The outlook for food-related spending is most at risk as a result of a July letup in confidence. Confidence to spend fell off in food categories, but held its ground or improved in all other categories.
The Spending Confidence Index™ overall ticked lower in July because of the weaker confidence in food and grocery categories. Among discretionary goods categories, however, confidence to spend increased at about the pace of the past year—led by electronics and clothing.
The Index and its components are measures of consumer sentiment created by MacroSavvy™ in partnership with Prosper Insights & Analytics™. The white paper at this link explains why the new index is an improvement over existing measures of confidence.
The summary scorecard shows the clearer insight into consumer sentiment provided by the new index compared with the other more widely followed measures of confidence.
The latest data on the consumer confidence index from the Conference Board and the consumer sentiment index from the University of Michigan show a mix of components moving in opposing directions on a month-to-month and year-to-year basis.
Meanwhile, the Spending Confidence Index™ indicates:
- A month-to-month letup.
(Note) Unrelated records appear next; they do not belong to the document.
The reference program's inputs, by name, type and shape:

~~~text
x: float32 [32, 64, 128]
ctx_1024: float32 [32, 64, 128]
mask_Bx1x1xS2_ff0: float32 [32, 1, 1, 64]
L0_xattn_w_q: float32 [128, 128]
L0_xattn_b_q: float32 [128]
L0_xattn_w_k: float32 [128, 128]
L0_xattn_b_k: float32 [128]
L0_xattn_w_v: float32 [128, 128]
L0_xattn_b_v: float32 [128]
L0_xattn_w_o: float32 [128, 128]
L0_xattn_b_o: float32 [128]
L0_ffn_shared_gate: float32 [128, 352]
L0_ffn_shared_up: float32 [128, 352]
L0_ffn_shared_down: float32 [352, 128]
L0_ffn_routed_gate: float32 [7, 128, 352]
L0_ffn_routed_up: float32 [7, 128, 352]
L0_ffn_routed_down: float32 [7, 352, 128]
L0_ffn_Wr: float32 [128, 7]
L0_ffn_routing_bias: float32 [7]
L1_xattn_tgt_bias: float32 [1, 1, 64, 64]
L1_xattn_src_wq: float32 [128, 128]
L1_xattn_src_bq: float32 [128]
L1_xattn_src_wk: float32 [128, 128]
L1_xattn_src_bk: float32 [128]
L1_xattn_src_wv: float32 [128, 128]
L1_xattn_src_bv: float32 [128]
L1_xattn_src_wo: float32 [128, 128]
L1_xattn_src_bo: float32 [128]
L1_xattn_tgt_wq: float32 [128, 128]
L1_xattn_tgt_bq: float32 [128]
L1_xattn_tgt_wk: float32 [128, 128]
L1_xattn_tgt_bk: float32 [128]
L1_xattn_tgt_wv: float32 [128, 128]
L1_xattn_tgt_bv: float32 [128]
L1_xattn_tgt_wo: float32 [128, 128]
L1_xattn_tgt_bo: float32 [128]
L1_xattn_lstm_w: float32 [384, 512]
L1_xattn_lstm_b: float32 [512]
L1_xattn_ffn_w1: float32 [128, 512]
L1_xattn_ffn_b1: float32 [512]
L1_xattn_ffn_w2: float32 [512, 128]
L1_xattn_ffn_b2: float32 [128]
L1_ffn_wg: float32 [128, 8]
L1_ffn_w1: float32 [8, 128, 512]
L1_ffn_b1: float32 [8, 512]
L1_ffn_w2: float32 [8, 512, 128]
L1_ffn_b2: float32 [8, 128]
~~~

The letup in spending confidence is partly the result of a comparison to a relatively strong prior month. Confidence remains up year-to-year and year-to-date at rates that are close to the trend of the past year.
- Consumable goods drag. While confidence to spend in health and beauty categories held steady, confidence in food and grocery spending fell off significantly month-to-month. Confidence to spend at restaurants also fell off month-to-month.
- Discretionary goods strength. The sustained modest gains in discretionary categories—led by electronics and clothing, but also including homegoods and leisure goods—look more impressive when you recognize that they come on top of a strong prior-month gains.